Description of the task —
Write out every line below that contains "qinv".

Material for the task —
————
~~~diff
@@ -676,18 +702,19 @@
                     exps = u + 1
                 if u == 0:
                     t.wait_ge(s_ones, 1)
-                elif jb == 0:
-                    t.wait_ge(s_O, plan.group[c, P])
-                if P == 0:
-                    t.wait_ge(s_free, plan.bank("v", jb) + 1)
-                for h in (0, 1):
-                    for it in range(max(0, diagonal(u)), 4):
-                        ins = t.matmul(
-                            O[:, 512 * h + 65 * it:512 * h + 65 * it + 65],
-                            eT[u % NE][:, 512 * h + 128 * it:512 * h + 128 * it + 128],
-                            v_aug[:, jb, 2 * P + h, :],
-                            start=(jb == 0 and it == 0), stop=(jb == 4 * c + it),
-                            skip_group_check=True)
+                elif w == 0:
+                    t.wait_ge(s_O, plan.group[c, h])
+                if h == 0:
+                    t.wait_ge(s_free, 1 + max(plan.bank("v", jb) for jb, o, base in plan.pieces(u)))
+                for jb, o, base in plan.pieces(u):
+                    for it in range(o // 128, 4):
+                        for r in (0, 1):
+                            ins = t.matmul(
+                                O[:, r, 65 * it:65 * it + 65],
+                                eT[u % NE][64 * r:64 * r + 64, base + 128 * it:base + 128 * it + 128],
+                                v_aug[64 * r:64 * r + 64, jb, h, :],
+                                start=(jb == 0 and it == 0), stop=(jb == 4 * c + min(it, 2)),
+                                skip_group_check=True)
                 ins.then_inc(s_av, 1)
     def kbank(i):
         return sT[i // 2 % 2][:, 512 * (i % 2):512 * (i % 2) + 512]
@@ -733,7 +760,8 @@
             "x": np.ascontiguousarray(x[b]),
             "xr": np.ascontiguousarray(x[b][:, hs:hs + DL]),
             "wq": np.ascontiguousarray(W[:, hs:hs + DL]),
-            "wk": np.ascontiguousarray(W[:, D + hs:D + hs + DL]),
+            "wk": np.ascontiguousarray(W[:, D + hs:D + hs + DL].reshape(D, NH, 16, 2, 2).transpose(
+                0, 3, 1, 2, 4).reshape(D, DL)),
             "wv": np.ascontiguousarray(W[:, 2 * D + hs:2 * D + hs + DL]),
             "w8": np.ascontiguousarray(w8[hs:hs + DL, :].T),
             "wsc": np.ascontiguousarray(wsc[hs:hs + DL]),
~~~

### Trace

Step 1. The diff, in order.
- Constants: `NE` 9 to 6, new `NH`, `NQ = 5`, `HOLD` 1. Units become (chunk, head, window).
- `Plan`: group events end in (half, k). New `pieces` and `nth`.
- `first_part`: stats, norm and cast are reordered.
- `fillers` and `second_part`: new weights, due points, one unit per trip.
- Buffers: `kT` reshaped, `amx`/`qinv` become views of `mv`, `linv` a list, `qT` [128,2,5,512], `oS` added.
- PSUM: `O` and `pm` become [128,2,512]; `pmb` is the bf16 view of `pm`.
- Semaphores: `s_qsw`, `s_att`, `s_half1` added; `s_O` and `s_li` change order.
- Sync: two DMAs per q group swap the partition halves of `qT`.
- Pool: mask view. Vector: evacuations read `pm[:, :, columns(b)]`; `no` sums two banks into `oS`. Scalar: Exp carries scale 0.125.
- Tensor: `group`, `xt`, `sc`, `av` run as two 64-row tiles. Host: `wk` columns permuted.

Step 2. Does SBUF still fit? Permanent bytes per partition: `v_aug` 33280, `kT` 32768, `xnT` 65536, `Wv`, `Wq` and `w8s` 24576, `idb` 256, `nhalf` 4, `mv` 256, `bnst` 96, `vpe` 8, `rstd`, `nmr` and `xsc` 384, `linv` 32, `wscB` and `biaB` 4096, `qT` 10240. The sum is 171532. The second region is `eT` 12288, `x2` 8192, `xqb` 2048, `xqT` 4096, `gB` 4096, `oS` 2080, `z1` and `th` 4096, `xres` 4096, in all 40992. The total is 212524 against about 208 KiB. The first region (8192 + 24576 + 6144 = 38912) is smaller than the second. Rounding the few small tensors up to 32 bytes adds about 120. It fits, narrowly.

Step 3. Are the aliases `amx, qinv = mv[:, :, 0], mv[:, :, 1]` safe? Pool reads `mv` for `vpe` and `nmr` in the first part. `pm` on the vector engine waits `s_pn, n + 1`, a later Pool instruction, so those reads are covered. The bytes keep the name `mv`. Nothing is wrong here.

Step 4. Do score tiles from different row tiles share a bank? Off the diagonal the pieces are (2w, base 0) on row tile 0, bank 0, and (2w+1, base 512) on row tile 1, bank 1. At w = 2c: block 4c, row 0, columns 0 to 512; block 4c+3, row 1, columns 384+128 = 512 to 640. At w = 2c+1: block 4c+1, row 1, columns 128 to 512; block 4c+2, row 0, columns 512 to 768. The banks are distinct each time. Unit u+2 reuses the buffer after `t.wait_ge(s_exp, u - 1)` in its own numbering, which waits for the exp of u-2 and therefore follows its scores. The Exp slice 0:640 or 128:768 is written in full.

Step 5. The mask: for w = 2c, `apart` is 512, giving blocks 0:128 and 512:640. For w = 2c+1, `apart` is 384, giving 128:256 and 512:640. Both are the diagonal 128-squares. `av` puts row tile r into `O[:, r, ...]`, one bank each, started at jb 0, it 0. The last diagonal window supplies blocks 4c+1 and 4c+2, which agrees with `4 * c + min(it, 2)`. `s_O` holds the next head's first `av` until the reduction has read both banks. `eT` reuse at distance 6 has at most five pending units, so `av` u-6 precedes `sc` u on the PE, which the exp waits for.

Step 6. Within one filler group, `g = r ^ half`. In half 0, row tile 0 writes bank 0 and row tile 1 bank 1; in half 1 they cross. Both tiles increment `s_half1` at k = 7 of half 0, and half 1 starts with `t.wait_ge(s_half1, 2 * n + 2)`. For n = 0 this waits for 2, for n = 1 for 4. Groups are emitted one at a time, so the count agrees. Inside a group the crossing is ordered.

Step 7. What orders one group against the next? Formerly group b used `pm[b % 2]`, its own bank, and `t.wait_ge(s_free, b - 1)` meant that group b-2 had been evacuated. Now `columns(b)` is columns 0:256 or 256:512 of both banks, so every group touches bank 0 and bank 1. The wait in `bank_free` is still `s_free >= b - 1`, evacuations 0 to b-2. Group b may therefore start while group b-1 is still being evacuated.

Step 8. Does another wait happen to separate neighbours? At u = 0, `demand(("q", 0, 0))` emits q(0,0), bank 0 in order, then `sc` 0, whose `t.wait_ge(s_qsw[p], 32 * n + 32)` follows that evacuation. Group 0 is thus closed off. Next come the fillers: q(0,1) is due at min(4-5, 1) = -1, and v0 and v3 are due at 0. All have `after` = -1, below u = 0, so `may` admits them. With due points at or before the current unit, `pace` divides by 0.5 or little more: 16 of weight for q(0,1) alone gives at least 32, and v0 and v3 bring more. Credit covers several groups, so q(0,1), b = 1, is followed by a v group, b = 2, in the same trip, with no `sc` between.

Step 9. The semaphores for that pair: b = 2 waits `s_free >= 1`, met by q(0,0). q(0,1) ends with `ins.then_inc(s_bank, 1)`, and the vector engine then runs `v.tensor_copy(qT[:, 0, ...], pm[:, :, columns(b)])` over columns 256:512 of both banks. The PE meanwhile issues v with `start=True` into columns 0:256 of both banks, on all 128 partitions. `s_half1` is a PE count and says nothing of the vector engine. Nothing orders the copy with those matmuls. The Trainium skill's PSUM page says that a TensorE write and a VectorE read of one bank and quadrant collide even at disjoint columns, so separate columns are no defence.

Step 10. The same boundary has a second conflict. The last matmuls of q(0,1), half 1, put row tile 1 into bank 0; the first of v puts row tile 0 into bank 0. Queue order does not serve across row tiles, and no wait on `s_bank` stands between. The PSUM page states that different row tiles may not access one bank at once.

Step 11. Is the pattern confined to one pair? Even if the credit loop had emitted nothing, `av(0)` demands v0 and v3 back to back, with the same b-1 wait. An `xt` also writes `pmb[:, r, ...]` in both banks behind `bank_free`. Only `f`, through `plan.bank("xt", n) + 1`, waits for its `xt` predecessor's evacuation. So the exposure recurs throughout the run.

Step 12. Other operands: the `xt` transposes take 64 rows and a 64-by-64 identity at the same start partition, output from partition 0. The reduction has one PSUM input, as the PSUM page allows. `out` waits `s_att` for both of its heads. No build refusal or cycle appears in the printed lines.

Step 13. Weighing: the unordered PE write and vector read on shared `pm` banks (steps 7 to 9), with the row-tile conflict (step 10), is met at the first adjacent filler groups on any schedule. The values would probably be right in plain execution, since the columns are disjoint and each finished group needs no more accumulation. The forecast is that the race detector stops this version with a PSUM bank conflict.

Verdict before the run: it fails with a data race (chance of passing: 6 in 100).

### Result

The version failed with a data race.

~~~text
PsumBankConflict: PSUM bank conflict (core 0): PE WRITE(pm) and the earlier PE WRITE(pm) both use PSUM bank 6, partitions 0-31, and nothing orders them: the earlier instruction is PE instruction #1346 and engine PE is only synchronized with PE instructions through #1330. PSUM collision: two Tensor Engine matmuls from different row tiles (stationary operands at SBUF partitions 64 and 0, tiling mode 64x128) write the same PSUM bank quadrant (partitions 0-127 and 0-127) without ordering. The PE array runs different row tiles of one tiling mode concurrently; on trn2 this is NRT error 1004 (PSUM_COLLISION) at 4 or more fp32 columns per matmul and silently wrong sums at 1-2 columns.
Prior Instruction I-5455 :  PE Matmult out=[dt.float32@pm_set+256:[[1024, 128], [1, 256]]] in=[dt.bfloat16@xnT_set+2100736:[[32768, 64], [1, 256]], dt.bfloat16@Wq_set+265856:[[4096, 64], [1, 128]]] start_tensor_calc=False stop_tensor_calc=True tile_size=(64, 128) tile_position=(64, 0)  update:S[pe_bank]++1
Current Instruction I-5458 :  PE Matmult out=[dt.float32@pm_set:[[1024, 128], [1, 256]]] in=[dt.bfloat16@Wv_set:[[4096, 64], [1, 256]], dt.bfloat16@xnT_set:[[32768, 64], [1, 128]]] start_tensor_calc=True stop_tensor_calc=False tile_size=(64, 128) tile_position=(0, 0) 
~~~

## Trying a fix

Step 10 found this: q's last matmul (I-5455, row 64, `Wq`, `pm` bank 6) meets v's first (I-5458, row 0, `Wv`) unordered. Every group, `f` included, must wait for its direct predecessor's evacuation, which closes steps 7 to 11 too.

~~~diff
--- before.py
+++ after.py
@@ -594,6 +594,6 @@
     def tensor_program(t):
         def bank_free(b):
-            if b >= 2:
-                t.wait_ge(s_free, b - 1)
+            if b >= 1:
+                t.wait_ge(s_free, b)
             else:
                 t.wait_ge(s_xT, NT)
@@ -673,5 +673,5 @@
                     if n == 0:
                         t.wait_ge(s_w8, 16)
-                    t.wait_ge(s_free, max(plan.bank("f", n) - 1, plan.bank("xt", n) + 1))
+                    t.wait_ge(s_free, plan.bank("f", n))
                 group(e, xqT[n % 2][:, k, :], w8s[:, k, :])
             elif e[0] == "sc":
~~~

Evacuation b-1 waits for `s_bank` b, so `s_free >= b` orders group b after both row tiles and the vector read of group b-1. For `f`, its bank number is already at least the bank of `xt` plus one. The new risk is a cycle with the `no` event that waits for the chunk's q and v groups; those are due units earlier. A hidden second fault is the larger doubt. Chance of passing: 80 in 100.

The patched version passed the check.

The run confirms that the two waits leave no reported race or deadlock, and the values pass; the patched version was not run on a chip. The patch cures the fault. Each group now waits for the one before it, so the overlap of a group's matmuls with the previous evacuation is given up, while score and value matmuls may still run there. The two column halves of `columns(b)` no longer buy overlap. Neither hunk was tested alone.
————
Solution to this problem —
- Buffers: `kT` reshaped, `amx`/`qinv` become views of `mv`, `linv` a list, `qT` [128,2,5,512], `oS` added.
Step 3. Are the aliases `amx, qinv = mv[:, :, 0], mv[:, :, 1]` safe? Pool reads `mv` for `vpe` and `nmr` in the first part. `pm` on the vector engine waits `s_pn, n + 1`, a later Pool instruction, so those reads are covered. The bytes keep the name `mv`. Nothing is wrong here.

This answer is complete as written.